Evelyn y Jonathan: Mi vida como alumno zombi

El número de alumnos mal diagnosticados en establecimientos para niños con discapacidad mental es desconocido. Ningún organismo cuenta con el dato. Acá sus historias no bastan para revelar las condiciones de descuido y dejadez al interior de las aulas: rezago escolar, pastillas y alumnos “zombis”.

Matías Concha P.

Evelyn (17) se mueve como si algo le doliera, se frota las manos, mira al cielo. Aunque había jurado no volver a recordar el pasado, decidió contarnos su historia, pero hacerlo no es fácil. “En esa escuela había cabros que no sabían leer, que les costaba pronunciar las palabras, las sílabas, pero también había otros que me parecían súper peligrosos. Algunos creían que estaban en la cárcel; otros, sin sus pastillas, se volvían locos, les pegaban a las tías, meaban la sala, les tiraban pollos a los que eran autistas”, cuenta sobre su largo paso de 5 años en una escuela especial para niños y jóvenes con déficit intelectual.
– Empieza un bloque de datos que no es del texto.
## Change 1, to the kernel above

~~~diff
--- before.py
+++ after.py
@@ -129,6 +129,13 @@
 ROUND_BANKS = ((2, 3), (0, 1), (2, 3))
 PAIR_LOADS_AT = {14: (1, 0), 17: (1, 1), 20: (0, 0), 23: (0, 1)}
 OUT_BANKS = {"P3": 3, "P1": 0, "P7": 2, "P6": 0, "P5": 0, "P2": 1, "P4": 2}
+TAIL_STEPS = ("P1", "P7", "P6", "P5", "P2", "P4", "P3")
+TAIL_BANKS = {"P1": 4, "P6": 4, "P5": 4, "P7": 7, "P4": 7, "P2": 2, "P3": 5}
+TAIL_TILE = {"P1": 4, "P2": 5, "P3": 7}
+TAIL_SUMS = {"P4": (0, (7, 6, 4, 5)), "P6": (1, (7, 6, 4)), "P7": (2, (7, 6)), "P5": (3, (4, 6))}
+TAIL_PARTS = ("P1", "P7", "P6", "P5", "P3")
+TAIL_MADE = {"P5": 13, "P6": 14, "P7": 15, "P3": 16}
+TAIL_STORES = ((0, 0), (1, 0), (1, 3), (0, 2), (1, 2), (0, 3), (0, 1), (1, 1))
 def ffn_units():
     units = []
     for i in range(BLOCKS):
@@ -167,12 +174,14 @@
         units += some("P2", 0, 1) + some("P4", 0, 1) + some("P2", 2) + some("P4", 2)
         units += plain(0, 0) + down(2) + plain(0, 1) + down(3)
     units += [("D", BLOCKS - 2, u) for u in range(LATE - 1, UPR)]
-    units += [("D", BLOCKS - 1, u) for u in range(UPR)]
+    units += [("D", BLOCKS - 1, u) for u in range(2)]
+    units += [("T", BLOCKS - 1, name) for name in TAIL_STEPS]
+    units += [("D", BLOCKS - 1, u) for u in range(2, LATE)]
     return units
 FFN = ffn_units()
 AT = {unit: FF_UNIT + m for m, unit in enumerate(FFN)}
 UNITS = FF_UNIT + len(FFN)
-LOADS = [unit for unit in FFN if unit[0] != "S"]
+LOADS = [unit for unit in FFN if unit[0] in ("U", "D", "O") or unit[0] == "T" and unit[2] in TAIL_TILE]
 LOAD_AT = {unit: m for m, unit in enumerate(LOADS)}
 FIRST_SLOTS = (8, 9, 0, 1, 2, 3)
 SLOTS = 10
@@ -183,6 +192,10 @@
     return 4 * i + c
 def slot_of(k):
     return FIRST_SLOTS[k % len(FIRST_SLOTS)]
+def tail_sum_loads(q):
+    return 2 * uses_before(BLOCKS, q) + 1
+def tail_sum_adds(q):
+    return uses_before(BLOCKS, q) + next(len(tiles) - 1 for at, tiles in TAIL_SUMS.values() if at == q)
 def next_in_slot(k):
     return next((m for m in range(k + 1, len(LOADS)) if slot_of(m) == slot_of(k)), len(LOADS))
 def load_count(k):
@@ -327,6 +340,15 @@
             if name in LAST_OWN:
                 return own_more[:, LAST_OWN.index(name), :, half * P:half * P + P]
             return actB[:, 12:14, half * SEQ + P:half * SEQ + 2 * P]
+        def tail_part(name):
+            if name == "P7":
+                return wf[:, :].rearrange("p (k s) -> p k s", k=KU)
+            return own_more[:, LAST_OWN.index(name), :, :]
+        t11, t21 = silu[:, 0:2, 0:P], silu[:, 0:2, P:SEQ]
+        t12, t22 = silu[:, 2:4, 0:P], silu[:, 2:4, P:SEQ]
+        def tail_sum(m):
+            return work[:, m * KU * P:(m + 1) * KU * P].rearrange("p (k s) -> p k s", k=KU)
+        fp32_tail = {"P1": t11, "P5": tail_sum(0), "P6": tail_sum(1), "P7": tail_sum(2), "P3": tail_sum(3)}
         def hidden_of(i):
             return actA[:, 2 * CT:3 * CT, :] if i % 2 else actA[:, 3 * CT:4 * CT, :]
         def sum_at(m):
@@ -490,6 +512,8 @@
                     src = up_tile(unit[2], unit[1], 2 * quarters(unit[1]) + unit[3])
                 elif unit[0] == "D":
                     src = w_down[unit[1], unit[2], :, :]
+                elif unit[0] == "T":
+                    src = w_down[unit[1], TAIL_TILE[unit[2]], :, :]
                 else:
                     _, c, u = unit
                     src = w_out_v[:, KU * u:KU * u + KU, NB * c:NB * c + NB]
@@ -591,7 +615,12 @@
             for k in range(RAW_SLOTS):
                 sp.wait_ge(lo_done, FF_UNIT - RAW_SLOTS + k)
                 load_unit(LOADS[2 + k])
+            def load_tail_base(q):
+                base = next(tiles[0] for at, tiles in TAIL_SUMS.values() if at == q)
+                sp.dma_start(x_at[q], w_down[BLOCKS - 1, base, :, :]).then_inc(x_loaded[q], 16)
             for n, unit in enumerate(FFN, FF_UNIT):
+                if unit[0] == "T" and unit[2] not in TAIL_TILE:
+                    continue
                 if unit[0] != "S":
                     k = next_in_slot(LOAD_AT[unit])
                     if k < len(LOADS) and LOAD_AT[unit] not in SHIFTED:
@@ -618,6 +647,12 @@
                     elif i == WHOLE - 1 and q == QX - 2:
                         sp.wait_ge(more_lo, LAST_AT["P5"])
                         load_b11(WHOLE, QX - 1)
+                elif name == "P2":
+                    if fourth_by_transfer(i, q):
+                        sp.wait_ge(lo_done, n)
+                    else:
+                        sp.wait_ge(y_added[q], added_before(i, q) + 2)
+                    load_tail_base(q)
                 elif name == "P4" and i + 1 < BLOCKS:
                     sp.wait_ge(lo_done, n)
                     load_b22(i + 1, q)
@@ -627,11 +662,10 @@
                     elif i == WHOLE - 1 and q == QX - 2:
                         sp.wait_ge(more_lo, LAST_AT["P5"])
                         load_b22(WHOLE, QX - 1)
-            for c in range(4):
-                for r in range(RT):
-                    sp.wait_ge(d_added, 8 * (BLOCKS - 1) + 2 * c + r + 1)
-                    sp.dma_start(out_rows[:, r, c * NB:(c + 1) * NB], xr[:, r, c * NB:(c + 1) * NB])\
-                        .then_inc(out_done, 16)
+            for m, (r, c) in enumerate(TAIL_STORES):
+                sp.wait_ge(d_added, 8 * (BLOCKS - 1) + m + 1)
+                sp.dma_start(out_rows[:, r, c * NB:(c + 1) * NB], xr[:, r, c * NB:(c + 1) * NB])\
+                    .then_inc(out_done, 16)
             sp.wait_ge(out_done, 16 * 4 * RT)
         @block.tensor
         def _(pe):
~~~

Evelyn dejó de ir a una escuela regular en segundo básico, cuando la diagnosticaron un trastorno leve de aprendizaje. “Era floja, pero sólo me costaba leer”, explica. Su mamá asegura que nunca le entregaron un informe que respaldara el diagnóstico. Y como los colegios no aceptaban a niños repitentes, fue derivada a una escuela especial. Tenía 10 años. “Me metieron a un curso donde había niños muy complicados: uno trató de quemar la sala, otros pateaban a las profes, algunos se cortaban; para mí era como estar en un manicomio. Aunque también había chiquillos más normales, cabros que eran inquietos no más”.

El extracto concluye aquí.